A few that live in my head...

Dead Man's Curve - Jan and Dean.
Last Kiss - J Frank Wilson and the Caviliers.
Tell Laura I Love Her - Ray Peterson.
Leader of the Pack . The Shangri-las.
Leader of the Laundromat - The Detergents. (humor)

Teen Angel - Mark Dinning. link - that damn "ohohohohho" haunts me like a church bell at a fuckin' funeral


Running Bear - Johnny Preston.
Indian Wedding - by Roy Orbison.
Moody River by Pat Boone.
Ode To Billy Joe - Bobbie Gentry

and the last from my today on the subject of death songs from the '60's = Rose as sung be Glenn Yarbrough (link not found)

The Shangri-La's do not get enough pantheon cred.
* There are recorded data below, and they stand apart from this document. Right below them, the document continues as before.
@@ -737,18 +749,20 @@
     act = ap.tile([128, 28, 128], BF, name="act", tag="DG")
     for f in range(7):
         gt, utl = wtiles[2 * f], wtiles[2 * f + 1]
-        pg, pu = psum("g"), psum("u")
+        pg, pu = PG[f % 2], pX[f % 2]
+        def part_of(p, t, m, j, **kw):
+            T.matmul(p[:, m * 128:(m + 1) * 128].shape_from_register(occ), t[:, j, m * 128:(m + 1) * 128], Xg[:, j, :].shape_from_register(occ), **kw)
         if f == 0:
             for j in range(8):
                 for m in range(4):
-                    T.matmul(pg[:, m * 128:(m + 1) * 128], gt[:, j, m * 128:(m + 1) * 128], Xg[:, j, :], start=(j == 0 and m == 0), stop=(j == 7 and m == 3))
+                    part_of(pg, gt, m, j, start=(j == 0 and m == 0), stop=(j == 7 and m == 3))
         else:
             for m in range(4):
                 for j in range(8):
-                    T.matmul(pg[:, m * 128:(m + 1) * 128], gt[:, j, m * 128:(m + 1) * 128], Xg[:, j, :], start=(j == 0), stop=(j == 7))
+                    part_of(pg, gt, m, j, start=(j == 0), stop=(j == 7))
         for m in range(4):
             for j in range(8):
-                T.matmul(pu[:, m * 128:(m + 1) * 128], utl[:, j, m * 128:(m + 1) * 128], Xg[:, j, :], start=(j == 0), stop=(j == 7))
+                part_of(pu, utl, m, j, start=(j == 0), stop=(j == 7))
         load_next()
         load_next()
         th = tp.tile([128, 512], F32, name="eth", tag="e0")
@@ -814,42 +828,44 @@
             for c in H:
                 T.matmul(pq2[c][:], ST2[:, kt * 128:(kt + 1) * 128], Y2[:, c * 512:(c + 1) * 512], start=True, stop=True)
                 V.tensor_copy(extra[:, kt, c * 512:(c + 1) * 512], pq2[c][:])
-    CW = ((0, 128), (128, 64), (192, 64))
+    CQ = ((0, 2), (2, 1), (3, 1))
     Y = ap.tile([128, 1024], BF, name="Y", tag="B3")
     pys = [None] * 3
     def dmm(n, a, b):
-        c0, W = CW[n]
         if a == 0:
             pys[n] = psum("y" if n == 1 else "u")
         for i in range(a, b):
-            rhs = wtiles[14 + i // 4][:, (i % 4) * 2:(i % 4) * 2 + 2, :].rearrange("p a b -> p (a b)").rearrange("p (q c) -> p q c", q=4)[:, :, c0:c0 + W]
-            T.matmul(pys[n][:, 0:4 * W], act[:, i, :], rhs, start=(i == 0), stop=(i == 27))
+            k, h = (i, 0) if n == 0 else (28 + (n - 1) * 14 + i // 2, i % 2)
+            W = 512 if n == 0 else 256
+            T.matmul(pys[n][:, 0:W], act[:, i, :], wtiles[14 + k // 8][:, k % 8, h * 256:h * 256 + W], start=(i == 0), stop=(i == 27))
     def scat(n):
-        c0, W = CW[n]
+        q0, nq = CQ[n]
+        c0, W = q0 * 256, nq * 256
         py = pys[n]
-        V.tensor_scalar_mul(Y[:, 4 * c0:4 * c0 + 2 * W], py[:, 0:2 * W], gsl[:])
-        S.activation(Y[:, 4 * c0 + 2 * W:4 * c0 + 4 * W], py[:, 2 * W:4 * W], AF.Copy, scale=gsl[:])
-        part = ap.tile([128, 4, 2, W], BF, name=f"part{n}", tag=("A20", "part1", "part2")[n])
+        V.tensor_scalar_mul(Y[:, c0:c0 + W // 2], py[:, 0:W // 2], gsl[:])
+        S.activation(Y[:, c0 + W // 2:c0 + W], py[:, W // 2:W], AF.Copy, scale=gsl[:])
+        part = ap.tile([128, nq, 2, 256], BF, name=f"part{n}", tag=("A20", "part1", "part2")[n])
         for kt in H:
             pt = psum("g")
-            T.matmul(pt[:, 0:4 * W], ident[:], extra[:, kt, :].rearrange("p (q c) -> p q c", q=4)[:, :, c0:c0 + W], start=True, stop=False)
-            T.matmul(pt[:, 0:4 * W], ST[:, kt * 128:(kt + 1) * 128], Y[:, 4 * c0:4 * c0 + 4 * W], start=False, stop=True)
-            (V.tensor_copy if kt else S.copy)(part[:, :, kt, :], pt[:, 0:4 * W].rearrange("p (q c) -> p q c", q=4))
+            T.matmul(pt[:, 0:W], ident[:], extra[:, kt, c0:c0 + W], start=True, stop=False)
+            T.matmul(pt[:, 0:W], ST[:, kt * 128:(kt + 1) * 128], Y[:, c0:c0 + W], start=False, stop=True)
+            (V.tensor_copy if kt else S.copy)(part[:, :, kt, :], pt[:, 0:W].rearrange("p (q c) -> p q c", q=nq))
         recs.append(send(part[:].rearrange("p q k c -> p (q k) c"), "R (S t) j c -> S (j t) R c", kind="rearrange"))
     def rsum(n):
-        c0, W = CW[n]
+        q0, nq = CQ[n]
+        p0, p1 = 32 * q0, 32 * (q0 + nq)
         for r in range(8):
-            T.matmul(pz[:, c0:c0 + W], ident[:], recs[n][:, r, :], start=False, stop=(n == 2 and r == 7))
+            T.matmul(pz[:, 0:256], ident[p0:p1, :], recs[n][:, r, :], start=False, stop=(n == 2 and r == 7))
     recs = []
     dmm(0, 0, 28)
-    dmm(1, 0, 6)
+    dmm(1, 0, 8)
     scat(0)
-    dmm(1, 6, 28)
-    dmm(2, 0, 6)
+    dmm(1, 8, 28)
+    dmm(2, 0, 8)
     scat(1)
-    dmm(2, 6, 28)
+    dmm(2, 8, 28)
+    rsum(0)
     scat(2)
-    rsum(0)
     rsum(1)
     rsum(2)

It's always a step further along into melodrama, and thus into real people's problems. It's their live teen songs that really make me teary, You can Never Go Home Any More / Out in the Streets.
 
...and then Dead Teen songs... :eek:

OMG! I just found this website link listing songs about teens dieing.
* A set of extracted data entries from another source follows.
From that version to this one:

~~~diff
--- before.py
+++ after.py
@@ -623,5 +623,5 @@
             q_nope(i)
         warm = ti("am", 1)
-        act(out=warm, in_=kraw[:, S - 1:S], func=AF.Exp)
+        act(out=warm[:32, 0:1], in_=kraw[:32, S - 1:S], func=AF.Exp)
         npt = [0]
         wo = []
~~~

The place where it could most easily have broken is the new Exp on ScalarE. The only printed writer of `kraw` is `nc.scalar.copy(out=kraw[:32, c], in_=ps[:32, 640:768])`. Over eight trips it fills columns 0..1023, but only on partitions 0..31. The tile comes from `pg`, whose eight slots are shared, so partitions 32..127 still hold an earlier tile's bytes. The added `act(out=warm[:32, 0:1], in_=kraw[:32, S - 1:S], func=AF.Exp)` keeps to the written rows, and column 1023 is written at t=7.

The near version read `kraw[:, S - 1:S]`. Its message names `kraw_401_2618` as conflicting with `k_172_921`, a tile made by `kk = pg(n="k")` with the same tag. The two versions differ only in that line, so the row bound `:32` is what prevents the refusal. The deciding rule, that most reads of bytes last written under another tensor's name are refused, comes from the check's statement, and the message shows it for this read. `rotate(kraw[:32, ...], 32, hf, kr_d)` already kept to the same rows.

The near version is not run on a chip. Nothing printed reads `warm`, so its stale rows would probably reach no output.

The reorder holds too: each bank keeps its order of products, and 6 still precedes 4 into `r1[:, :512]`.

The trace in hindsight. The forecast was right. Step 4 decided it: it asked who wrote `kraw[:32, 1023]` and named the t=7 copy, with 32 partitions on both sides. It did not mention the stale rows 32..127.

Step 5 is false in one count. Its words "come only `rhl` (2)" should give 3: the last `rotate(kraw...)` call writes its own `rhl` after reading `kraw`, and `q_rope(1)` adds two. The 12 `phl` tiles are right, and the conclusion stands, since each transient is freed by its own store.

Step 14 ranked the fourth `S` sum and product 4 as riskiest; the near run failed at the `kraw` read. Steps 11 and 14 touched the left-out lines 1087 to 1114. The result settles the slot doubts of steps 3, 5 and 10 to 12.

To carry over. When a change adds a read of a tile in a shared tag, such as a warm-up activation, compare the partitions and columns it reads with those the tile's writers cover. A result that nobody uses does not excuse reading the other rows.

A few that live in my head...

Dead Man's Curve - Jan and Dean.
Last Kiss - J Frank Wilson and the Caviliers.
Tell Laura I Love Her - Ray Peterson.
Leader of the Pack . The Shangri-las.
Leader of the Laundromat - The Detergents. (humor)

Teen Angel - Mark Dinning. link - that damn "ohohohohho" haunts me like a church bell at a fuckin' funeral


Running Bear - Johnny Preston.
Indian Wedding - by Roy Orbison.
Moody River by Pat Boone.
Ode To Billy Joe - Bobbie Gentry

and the last from my today on the subject of death songs from the '60's = Rose as sung be Glenn Yarbrough (link not found)
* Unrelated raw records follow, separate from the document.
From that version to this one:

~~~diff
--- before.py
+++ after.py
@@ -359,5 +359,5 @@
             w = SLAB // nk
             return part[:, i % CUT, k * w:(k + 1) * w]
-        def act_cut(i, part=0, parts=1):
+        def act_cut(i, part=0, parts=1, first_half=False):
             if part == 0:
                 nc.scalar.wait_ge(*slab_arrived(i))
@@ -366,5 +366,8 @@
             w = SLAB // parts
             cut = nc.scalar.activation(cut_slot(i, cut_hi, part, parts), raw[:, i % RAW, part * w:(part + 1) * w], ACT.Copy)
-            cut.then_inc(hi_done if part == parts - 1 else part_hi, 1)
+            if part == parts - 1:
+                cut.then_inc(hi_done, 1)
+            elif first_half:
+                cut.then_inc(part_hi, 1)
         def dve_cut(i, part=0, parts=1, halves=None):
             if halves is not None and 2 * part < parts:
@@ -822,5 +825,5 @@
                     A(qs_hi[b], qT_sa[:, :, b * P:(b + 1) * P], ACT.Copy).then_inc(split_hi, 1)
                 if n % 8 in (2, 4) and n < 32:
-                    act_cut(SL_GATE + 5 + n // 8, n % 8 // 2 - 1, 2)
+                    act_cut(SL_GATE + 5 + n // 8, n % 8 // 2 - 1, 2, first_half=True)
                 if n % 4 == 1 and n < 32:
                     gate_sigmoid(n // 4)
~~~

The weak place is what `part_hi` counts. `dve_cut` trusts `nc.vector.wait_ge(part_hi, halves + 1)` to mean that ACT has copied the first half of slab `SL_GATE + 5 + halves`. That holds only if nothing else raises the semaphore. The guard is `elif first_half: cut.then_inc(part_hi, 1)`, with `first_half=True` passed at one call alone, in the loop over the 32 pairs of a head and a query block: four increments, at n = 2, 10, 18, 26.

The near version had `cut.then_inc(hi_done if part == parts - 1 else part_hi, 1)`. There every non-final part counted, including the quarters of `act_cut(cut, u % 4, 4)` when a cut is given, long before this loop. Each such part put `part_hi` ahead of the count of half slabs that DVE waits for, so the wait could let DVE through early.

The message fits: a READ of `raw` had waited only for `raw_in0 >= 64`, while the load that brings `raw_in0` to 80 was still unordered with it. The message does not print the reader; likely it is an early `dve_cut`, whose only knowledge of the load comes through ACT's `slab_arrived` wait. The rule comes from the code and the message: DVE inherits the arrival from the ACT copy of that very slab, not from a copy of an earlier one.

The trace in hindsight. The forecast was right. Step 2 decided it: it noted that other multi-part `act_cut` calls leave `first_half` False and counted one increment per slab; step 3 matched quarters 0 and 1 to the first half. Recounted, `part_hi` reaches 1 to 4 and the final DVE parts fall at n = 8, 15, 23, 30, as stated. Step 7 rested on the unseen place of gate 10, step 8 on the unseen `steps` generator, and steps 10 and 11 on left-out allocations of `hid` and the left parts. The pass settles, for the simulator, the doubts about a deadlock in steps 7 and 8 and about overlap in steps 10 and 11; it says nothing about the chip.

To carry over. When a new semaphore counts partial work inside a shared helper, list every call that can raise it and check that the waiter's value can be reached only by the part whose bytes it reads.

So...you're looking for sick pop songs of the past?
Dickey Lee - Laurie (Strange Things Happen) - 45 rpm - 1965
http://www.youtube.com/watch?v=pxLuNkZc5kM

I hear someone has covered this song recently. I don't know why.
Here are the lyrics. They were incorrect in some places. I fixed them. Now we can all sing along! :rolleyes:

Last night at the dance I met Laurie
So lovely and warm
An angel of a girl
Last night I fell in love with Laurie
Strange things happen in this world

As I walked her home she said it was her birthday
I pulled her close and said
Will I see you anymore
Then suddenly she asked for my sweater
And said that she was very very cold

I kissed her goodnight at her door and started home
Then thought about my sweater
And went right back and said
I knocked at her door
And a man appeared
I told him why I'd come
Then he said

You're wrong son
You weren't with my daughter
How can you be so cruel
To come to me this way
My Laurie left this world on her birthday
She died a year ago today

A strange force drew me to the graveyard
I stood in the dark
I saw the shadows wave
And then I looked and saw my sweater
Lying there upon her grave
Strange things happen in this world
 
Like they say "If you remember the 60's you weren't really there." :rolleyes:





by-the-way who the hell are "They" and who do they think they are with all those damn sayings they are spouting any ol' way? :mad:




:cool:
There wasn't any auto-focus in the 60s, nor was there any kind of anti-motion camera. And any filming done at Woodstock with a tripod, they'd still be digging it out of the mud. So, the people who filmed the 60s just had to be sober.

And because these people were always watching what was going on, I think they could be the "they" you asked about. When you think about it, "they" are always there when something happens and get it on film as evidence of an event. If they didn't get it on film, did it happen? It's kind of like that tree in a forest.